This goes under the simplicity banner. Today I:
– sent by boss my lesson plans. It took three minutes because they are the same every week.
– called Matava for a story because I do that whenever I will be observed that week.
– graded some scantron T/F tests from last week and put them in the gradebook. That took fifteen minutes.
– hung out with my department home boys and girls in our common planning.
– got the news from my AP on how he took those those two kids out of my classroom and talked to him for awhile.
– enjoyed my three French 1 classes just doing some PQA for the story tomorrow and the reading Wednesday.
I admit that I am now a half time teacher, but it doesn’t change the victory. There was no sense of hurry. Everything was simple and no tasks or activities were piled up to throw off my sense of balance. I had no fear, as I used to, of seeing certain people in the hallway. My classes were slow and fun and I focused on the kids, trying to get these victims of the pedagogy of poverty to open up and be more human in spite of their years of training to do the opposite under the blanket of false instruction.

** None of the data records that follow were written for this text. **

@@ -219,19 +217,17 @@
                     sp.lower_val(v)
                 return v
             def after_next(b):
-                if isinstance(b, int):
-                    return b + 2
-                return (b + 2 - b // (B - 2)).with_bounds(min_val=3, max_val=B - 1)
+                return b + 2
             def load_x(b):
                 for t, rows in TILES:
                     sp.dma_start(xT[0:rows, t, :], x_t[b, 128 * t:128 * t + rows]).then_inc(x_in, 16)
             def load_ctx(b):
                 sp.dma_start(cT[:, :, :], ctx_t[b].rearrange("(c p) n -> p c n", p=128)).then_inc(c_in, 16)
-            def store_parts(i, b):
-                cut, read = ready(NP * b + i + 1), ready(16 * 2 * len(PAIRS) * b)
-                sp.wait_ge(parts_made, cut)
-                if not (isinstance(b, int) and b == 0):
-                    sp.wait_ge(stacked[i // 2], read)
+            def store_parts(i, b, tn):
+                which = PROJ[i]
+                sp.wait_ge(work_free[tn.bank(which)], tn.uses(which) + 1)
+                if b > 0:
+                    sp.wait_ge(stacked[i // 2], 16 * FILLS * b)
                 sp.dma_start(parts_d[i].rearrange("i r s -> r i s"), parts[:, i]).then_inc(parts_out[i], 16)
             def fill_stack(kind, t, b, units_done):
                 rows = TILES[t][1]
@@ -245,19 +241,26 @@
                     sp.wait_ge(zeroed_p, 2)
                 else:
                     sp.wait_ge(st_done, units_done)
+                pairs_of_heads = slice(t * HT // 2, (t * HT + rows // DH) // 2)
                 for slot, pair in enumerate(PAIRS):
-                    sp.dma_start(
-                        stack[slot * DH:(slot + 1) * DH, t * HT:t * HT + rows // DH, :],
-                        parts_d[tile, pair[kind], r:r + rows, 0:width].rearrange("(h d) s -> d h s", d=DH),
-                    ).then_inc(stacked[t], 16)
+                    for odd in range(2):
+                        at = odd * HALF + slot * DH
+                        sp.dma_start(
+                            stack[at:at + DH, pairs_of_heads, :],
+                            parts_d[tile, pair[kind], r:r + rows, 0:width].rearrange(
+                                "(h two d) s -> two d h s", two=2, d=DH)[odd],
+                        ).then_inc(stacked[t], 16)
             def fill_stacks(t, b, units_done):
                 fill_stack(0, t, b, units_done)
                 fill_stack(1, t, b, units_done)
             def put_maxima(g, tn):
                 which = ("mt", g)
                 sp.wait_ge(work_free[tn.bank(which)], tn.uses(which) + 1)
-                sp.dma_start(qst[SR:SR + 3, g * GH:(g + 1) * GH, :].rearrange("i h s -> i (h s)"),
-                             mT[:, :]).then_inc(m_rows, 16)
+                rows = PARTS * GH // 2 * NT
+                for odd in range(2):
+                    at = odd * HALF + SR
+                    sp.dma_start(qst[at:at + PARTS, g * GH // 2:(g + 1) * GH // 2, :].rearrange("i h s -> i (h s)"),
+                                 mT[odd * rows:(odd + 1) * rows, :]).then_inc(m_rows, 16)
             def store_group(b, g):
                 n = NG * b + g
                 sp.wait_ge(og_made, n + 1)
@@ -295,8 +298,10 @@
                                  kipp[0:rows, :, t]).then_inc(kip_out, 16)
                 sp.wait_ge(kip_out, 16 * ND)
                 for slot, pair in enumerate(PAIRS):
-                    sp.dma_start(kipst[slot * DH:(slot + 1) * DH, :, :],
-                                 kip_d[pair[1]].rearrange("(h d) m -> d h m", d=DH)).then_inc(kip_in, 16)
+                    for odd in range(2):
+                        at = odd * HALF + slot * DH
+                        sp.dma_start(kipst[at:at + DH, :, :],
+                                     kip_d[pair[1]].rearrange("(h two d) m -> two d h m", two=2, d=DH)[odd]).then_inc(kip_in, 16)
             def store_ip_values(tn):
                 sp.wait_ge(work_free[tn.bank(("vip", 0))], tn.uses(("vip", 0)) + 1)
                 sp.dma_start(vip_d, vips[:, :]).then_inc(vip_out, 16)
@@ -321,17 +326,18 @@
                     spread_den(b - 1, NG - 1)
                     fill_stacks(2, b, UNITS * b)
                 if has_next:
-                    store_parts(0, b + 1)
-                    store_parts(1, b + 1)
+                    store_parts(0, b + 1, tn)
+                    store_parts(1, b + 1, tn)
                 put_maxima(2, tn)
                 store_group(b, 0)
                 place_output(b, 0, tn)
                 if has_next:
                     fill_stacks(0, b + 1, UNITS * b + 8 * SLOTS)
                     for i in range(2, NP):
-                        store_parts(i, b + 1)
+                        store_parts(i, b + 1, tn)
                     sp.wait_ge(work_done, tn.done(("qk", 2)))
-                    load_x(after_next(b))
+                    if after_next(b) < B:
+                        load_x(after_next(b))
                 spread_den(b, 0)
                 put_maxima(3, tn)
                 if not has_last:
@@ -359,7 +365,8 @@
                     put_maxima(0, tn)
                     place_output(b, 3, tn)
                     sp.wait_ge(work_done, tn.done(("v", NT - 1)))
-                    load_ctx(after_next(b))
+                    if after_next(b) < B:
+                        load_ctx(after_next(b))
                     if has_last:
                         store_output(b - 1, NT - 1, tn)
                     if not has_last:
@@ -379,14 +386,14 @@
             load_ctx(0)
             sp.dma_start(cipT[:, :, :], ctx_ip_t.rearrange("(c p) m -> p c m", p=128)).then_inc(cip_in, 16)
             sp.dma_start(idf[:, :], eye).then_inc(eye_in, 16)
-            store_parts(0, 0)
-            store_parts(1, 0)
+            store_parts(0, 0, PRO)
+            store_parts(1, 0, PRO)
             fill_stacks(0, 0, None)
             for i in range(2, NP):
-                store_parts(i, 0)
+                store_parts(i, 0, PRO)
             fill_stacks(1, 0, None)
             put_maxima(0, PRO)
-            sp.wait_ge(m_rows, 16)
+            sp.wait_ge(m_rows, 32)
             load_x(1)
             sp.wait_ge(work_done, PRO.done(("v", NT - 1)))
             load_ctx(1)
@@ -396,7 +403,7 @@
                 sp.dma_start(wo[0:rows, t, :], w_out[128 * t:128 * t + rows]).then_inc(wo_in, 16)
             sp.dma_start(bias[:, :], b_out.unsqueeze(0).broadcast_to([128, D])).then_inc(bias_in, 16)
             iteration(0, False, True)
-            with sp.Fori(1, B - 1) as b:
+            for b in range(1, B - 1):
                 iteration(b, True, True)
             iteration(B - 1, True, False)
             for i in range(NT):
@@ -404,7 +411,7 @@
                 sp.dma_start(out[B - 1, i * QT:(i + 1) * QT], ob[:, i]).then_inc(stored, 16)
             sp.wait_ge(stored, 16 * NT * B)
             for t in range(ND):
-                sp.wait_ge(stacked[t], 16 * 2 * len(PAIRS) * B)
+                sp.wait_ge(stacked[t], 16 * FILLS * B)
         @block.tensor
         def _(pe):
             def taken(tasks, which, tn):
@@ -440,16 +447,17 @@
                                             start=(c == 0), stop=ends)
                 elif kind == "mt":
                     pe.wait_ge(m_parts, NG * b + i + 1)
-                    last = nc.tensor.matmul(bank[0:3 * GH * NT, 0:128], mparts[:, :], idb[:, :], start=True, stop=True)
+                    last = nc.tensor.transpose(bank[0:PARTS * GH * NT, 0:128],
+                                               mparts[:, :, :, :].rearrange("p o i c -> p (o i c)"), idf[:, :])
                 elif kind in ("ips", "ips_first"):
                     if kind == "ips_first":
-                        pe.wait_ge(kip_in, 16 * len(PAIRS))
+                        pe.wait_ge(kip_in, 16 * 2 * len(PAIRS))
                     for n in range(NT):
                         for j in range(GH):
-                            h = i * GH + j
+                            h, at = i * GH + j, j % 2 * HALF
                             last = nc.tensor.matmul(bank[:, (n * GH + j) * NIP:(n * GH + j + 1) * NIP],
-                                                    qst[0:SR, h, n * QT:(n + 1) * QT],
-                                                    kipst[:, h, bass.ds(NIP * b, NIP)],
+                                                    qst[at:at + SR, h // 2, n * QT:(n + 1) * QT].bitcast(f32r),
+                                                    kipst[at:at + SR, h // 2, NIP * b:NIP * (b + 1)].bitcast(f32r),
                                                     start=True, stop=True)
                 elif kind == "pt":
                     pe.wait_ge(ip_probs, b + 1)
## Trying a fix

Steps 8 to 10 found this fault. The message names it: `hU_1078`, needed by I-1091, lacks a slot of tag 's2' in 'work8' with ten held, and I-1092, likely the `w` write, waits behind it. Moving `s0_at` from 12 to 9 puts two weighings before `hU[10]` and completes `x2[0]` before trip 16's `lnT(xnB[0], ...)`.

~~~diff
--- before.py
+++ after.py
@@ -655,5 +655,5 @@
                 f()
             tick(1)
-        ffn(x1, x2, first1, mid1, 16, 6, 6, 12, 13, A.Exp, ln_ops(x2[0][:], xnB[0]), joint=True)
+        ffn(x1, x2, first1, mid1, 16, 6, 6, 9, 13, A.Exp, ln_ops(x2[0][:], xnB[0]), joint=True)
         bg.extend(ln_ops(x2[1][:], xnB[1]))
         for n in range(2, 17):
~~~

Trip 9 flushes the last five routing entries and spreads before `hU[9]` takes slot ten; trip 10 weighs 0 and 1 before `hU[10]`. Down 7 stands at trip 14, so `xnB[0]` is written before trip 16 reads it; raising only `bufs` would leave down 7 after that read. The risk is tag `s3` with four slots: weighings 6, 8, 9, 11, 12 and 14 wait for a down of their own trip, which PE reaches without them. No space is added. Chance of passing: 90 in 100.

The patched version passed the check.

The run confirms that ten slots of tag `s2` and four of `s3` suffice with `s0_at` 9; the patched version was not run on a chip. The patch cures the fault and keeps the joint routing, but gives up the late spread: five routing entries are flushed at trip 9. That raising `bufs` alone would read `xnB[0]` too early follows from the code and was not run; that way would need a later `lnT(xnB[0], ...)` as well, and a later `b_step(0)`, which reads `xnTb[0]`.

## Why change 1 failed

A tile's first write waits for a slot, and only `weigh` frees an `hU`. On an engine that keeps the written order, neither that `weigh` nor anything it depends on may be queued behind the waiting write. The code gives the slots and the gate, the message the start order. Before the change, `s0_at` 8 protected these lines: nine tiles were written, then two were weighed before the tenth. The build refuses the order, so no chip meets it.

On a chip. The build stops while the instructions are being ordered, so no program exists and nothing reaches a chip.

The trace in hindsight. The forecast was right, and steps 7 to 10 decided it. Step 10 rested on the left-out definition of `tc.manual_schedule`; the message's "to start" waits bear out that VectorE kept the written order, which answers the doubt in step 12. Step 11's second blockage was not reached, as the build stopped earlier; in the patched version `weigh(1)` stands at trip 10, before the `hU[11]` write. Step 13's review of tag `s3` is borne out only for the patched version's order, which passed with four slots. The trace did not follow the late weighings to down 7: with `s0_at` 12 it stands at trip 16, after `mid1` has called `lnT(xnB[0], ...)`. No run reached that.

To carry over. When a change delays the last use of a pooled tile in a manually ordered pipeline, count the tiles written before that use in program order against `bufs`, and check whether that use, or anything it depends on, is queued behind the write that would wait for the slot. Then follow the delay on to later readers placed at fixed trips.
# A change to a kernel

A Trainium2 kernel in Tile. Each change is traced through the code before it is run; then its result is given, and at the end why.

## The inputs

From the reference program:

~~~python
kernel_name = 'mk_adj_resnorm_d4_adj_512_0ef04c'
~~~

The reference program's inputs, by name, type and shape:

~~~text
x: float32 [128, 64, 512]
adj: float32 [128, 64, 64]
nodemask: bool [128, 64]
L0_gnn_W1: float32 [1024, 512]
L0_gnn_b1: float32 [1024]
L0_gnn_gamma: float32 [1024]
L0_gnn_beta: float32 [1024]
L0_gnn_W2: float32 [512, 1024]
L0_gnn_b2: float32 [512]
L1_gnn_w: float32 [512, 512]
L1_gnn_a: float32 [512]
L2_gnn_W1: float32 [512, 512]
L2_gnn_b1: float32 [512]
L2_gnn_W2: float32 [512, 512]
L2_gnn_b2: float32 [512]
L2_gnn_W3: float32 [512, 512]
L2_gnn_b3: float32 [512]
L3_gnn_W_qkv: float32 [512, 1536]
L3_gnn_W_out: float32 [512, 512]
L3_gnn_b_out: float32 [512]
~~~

It was a good day. It sounds so simple and it was. The astounding part is that a simple, uncluttered day happened in a school in the United States for a teacher. That is so rare these days. I remember the days when I looked and felt like I was on crystal meth for all the insane things I would do in the course of a day.
We can simplify our teaching, you guys. We can do this. Deep breath. Though the world be crazy all around us, in those psychically dangerous hallways that can be so very, very dark, we have reason to act otherwise.